An algorithm for finding protein−DNA binding sites with applications to chromatin-
immunoprecipitation microarray experiments

X. Shirley Liu1, Douglas L. Brutlag2 & Jun S. Liu3

1  Stanford Medical Informatics, Stanford University, Stanford CA 94305.

2  Department of Biochemistry, Stanford University, Stanford CA 94305.

3  Department of Statistics, Harvard University, 1 Oxford Street, Cambridge MA 02138.

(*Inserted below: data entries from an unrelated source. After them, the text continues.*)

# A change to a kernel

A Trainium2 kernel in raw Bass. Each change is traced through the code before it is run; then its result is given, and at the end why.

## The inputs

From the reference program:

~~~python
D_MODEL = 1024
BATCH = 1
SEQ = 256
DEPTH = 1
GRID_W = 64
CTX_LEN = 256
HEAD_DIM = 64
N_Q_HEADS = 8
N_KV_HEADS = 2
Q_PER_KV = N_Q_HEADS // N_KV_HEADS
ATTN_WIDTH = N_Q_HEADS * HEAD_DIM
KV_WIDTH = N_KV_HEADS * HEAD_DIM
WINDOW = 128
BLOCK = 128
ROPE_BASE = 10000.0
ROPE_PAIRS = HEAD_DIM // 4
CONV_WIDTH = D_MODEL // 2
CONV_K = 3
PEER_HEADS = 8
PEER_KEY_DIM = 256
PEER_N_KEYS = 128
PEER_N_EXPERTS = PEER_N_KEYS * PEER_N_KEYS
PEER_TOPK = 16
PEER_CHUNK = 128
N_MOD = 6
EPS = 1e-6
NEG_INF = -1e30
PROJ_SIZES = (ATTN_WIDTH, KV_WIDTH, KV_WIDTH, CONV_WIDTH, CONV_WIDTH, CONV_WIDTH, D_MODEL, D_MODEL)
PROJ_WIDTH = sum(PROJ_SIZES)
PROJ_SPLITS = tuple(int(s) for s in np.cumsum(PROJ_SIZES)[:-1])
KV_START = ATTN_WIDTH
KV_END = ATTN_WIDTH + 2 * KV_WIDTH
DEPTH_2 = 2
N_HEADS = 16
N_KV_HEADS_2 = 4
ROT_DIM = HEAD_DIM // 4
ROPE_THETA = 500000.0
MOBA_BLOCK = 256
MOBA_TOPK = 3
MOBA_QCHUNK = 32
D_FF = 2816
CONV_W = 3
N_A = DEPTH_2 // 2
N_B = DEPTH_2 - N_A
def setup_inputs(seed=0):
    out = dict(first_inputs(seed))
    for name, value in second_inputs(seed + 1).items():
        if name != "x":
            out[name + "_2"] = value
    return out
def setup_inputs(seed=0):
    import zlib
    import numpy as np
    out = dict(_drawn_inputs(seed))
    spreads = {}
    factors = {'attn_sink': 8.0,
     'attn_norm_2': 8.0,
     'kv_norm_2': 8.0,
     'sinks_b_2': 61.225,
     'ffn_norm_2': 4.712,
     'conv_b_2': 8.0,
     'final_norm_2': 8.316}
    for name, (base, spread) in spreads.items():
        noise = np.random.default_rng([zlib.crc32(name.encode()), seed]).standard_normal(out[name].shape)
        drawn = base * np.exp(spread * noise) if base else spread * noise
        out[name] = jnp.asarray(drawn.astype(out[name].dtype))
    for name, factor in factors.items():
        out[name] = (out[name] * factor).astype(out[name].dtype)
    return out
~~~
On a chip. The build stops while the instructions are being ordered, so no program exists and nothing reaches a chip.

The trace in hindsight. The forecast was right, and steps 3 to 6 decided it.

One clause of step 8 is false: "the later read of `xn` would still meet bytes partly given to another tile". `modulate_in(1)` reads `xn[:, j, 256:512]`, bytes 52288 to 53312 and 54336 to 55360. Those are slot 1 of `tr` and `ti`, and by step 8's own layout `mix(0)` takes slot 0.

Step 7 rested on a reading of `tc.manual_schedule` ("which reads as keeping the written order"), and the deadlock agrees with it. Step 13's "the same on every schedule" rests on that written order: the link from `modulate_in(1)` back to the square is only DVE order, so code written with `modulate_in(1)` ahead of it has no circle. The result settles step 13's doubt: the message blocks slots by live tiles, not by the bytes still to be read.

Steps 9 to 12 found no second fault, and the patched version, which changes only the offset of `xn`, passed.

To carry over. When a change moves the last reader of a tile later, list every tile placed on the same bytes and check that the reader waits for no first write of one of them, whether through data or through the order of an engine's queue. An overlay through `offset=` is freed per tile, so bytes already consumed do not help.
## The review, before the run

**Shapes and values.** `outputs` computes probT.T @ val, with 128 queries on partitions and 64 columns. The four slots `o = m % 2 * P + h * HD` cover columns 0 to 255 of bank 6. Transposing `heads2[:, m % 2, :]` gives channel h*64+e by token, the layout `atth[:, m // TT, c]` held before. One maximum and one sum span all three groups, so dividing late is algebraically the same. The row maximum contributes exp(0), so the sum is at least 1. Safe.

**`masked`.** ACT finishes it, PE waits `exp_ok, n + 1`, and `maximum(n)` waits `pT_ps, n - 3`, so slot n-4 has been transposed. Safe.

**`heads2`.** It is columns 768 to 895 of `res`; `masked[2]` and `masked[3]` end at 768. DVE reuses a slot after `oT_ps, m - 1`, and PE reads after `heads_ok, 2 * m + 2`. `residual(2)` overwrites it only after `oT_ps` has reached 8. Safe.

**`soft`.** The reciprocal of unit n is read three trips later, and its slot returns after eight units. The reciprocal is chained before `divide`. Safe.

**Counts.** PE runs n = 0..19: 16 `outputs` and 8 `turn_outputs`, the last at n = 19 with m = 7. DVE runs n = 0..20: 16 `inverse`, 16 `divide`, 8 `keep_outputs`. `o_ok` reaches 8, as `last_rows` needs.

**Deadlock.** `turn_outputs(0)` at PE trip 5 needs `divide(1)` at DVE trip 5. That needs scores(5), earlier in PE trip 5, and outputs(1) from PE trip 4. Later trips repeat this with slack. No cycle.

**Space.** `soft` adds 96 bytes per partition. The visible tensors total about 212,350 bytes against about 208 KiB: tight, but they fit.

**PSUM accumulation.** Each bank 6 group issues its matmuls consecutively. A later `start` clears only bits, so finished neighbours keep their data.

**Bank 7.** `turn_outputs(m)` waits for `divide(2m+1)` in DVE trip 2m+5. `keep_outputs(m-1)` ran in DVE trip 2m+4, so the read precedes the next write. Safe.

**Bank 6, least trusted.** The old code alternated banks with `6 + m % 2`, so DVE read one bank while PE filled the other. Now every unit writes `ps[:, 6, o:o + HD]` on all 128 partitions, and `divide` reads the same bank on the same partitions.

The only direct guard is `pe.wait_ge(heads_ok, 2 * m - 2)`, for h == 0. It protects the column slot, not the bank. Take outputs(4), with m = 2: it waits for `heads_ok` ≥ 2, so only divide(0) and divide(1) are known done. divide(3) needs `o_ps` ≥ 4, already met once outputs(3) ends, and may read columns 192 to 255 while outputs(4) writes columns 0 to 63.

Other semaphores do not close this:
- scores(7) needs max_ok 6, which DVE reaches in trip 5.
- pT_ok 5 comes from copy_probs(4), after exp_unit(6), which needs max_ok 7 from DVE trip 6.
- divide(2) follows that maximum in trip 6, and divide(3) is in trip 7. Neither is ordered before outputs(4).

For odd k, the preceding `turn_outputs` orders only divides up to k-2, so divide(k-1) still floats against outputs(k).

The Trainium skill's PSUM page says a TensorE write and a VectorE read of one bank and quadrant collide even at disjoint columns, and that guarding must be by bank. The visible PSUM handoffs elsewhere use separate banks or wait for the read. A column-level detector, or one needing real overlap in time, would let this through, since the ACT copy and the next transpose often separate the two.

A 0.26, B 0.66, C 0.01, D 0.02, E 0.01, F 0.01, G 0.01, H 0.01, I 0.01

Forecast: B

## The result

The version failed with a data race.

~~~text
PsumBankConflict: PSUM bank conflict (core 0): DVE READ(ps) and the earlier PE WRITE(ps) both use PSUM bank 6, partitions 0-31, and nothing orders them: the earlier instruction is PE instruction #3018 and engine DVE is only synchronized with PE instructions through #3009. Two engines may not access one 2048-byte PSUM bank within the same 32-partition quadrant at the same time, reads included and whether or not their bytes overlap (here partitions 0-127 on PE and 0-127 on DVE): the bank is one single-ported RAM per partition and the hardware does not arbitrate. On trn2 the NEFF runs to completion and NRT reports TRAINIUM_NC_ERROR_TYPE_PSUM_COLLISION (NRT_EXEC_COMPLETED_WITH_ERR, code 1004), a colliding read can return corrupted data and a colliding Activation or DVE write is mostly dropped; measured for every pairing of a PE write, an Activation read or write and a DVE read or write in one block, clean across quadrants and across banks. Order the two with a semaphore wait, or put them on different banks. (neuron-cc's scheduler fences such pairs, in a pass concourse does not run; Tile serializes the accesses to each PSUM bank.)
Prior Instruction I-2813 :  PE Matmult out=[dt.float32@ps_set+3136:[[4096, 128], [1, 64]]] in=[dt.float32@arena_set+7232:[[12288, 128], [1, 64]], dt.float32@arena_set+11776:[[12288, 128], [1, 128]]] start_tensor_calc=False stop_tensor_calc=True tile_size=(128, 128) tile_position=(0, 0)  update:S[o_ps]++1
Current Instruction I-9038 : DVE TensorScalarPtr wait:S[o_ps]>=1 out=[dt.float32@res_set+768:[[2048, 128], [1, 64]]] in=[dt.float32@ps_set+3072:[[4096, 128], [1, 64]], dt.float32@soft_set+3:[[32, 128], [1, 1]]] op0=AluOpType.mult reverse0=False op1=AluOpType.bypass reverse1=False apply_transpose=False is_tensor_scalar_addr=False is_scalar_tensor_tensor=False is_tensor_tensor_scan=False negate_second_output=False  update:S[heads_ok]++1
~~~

Correspondence should be addressed to Jun S. Liu jliu@stat.harvard.edu
Chromatin immunoprecipitation followed by cDNA microarray hybridization (ChIP−array) has become a popular procedure for studying genome-wide protein−DNA interactions and transcription regulation. However, it can only map the probable protein−DNA interaction loci within 1−2 kilobases resolution. To pinpoint interaction sites down to the base-pair level, we introduce a computational method, Motif Discovery scan (MDscan), that examines the ChIP−array-selected sequences and searches for DNA sequence motifs representing the protein−DNA interaction sites. MDscan combines the advantages of two widely adopted motif search strategies, word enumeration1, 2, 3, 4 and position-specific weight matrix updating5, 6, 7, 8, 9, and incorporates the ChIP−array ranking information to accelerate searches and enhance their success rates. MDscan correctly identified all the experimentally verified motifs from published ChIP−array experiments in yeast10, 11, 12, 13 (STE12, GAL4, RAP1, SCB, MCB, MCM1, SFF, and SWI5), and predicted two motif patterns for the differential binding of Rap1 protein in telomere regions. In our studies, the method was faster and more accurate than several established motif-finding algorithms5, 8, 9. MDscan can be used to find DNA motifs not only in ChIP−array experiments but also in other experiments in which a subgroup of the sequences can be inferred to contain relatively abundant motif sites. The MDscan web server can be accessed at http://BioProspector.stanford.edu/MDscan/.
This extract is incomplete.